Walikota Tinjau Lokasi Longsor di Kota Ambon

Walikota Tinjau Lokasi Bencana Longsor

KBRN, Ambon : Walikota Ambon Richard Louhenapessy pada Rabu, (1/7) meninjau beberapa lokasi longsor di Kota Ambon. Didampingi Kadis PU, Kepala BPBD  dan Kepala Satuan Polisi Pamong Praja Kota Ambon serta sejumlah staf melakukan peninjauan ke lokasi longsor Desa Hunuth, Negeri Hutumuri dan Skip.

Usai melakukan tinjauan, Walikota kepada Wartawan menjelaskan, ada beberapa titik di Kota Ambon yang mengalami bencana longsor, diantaranya Hunuth, Hutumuri yang nyaris mengakibatkan terputusnya ruas jalan baru yang sementara dikerjakan dan juga kawasan Skip serta beberapa lokasi lain.

"Tidak terlalu besar, tapi kalau tidak ditangani, itu bisa berkembang. Oleh karena itu, hari ini (Rabu red) saya bersama-sama dengan tim turun lihat lalu kita mengambil langkah-langkah yang bisa kita antisipasi, misalnya Hunut itu jalan Provinsi, saya akan menyurat dengan data yang ada supaya bisa juga memberikan perhatian,"jelasnya.

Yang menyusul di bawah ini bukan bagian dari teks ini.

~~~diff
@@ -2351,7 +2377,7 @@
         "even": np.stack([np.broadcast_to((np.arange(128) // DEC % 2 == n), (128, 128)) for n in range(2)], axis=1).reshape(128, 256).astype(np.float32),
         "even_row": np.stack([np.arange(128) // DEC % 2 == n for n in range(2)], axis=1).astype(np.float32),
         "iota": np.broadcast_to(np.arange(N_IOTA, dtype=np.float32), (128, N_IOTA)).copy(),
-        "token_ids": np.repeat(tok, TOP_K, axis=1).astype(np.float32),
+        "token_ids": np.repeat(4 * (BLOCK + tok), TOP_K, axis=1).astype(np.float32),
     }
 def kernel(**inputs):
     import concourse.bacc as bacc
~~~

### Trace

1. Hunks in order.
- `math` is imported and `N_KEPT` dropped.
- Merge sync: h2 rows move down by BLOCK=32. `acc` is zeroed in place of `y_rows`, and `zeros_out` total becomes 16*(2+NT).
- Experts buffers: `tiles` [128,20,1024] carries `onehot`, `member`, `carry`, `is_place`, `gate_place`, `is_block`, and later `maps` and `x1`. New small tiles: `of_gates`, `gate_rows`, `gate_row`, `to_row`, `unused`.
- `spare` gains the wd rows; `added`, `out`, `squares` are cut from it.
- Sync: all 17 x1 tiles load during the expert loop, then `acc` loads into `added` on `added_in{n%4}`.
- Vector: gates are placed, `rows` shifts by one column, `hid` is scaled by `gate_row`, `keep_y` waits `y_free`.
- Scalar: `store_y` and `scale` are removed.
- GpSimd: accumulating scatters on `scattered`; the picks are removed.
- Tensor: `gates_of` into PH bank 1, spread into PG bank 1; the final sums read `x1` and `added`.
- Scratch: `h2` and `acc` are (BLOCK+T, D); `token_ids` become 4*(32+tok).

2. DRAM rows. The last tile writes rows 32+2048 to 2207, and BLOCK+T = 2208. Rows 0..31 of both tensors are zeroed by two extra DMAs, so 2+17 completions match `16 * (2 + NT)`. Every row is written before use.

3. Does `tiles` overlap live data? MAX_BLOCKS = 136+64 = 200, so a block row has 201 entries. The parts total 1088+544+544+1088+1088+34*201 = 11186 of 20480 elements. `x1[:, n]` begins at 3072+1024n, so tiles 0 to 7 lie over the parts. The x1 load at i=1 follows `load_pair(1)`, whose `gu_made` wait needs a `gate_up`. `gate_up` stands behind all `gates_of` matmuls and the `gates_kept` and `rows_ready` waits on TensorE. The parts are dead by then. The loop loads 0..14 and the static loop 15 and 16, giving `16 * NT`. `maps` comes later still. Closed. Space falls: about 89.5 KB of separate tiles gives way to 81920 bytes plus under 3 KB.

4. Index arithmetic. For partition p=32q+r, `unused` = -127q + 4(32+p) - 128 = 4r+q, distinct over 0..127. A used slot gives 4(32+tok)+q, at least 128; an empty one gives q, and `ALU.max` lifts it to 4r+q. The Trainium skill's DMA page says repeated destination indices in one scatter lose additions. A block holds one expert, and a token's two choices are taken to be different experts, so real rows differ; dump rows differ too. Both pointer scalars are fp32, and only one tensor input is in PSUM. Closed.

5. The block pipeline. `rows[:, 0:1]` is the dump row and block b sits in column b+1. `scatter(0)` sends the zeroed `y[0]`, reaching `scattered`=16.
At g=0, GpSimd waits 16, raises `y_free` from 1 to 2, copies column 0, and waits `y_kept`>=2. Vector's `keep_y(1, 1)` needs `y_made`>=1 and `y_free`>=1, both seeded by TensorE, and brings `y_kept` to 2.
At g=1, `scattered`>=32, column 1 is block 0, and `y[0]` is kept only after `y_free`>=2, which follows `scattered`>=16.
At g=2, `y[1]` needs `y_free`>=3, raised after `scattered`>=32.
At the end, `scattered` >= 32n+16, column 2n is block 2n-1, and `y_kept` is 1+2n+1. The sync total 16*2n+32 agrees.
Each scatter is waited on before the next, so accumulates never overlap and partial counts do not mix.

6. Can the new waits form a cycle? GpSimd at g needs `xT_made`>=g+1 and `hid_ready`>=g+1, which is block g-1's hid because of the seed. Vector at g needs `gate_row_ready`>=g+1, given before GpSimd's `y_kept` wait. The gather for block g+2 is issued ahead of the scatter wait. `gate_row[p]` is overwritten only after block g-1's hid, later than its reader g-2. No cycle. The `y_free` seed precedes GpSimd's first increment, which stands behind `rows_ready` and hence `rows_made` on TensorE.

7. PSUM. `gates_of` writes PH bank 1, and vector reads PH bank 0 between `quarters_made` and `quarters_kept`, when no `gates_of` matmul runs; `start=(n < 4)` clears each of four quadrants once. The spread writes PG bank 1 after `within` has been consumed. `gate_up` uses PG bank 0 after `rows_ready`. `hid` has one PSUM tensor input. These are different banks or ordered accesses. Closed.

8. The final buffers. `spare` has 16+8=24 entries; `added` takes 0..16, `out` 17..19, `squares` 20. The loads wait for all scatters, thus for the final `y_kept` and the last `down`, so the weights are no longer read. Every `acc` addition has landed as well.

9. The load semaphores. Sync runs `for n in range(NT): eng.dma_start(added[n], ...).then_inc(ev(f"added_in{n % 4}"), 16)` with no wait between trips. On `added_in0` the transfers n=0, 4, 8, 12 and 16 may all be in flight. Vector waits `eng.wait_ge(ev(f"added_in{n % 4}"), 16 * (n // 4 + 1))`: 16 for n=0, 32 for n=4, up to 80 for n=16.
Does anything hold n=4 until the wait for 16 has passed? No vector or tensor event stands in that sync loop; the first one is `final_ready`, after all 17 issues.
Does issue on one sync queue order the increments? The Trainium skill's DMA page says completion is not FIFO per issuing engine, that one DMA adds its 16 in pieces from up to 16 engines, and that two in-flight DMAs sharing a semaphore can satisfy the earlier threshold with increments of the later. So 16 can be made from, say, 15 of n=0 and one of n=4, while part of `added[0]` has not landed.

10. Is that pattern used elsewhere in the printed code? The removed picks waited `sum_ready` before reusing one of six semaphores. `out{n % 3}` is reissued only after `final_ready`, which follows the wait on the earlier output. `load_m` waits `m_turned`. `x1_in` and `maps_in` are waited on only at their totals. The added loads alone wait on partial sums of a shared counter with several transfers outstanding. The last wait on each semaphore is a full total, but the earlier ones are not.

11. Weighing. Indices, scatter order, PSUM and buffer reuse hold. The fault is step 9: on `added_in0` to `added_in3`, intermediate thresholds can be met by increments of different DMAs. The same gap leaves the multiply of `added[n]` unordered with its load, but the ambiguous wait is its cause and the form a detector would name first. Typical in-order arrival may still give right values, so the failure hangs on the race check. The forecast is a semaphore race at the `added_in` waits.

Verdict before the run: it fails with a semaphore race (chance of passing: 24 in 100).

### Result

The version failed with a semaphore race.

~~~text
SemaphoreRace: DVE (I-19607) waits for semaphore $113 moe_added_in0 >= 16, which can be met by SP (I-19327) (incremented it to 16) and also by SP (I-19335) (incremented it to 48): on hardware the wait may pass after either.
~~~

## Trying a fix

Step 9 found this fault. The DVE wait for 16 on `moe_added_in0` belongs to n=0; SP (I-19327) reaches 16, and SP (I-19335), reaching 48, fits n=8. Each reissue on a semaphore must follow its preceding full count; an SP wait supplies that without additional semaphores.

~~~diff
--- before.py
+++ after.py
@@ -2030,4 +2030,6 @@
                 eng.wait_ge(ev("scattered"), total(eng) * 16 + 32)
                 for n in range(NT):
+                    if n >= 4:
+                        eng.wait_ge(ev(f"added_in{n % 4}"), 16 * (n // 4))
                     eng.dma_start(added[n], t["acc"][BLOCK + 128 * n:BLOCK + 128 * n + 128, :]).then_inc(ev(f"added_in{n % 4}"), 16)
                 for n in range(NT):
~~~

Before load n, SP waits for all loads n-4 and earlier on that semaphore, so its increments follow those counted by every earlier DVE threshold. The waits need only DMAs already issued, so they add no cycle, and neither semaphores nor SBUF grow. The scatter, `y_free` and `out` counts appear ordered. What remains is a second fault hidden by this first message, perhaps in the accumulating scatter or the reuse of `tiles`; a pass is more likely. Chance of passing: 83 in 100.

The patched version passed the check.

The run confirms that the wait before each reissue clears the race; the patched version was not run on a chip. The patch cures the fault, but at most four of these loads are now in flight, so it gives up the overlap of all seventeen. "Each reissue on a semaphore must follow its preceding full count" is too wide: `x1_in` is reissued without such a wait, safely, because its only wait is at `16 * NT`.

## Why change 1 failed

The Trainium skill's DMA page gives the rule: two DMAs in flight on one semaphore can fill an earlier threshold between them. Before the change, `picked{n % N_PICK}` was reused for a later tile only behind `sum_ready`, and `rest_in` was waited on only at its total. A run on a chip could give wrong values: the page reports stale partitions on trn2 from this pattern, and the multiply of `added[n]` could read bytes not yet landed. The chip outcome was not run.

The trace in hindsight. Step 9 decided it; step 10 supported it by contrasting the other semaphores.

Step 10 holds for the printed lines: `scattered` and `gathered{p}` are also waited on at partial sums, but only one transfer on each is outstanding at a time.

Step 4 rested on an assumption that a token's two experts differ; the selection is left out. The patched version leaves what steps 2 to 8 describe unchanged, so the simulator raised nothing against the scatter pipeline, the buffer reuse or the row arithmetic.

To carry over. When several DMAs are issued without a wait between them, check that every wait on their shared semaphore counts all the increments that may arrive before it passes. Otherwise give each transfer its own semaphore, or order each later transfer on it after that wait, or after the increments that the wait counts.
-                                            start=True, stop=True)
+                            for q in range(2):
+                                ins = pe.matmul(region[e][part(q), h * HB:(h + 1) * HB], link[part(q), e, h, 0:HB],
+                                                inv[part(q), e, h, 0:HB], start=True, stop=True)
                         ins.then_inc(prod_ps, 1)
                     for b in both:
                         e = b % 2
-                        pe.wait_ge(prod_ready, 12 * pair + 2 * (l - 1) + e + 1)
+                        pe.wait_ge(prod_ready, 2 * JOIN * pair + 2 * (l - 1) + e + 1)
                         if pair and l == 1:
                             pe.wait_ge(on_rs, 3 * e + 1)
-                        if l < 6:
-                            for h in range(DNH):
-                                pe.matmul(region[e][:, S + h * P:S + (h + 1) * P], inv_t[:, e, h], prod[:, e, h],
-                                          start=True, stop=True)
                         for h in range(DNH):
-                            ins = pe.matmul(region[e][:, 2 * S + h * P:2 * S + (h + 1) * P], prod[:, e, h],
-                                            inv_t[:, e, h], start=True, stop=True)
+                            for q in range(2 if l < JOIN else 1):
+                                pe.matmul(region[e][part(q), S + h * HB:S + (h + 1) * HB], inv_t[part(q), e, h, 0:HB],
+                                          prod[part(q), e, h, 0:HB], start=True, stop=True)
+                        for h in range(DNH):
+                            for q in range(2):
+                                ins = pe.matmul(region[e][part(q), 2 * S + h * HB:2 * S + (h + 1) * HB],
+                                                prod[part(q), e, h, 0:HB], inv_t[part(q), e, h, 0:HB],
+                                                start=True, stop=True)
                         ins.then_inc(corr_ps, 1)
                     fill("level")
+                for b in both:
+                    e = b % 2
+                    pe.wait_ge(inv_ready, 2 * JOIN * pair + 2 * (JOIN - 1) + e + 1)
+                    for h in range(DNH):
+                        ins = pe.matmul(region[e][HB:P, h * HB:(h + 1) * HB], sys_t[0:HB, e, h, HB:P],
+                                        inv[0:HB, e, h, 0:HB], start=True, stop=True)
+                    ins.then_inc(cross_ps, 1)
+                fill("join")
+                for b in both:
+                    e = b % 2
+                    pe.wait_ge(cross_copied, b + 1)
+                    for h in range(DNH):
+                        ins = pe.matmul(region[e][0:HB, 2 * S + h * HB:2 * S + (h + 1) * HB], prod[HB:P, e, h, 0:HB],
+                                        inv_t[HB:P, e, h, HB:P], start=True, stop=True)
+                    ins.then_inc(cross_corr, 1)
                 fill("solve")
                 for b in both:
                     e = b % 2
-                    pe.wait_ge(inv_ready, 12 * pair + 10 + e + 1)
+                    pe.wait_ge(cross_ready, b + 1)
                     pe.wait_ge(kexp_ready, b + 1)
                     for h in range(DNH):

Termasuk jalan baru Hutumuri lanjut Walikota, pihaknya telah mengambil langkah dengan membuka jalur air, karena ditakutkan, lokasi tersebut akan menciptkan bendungan baru yang akibatnya akan berdampak pada 30-40 rumah warga.

"Itu berbahaya sekali kalau tidak ditangani, bisa tercipta bendungan baru dan bisa pecah dan itu berdampak kepada kurang lebih 30-40 keluarga dibawahnya,"katanya.

Sementara untuk Desa Hunuth yang masuk kewenangan kerja  Pemerintah Provinsi, maka pihaknya menyurat untuk di perhatikan. Dan yang menjadi tanggung jawab Pemkot, akan dilihat dari segi kalkulasi. 

"Artinya untuk Skip misalnya, kalau kita bangun talud Rp. 2-3 miliar, itu kan lebih besar, dibandingkan merelokasi 3 keluarga dari situ. Dilain sisi,  pembangunan disitu juga tidak ada ijin. Maka relokasi ke Halong Itu mungkin lebih rasional,"ujar Walikota.

Namun untuk lokasi longsor lain tambah Walikota, jika membutuhkan anggaran besar, maka pihaknya akan meminta bantuan pihak lain.

"Kalau yang kecil akan dianggarkan lewat APBD,"ujarnya.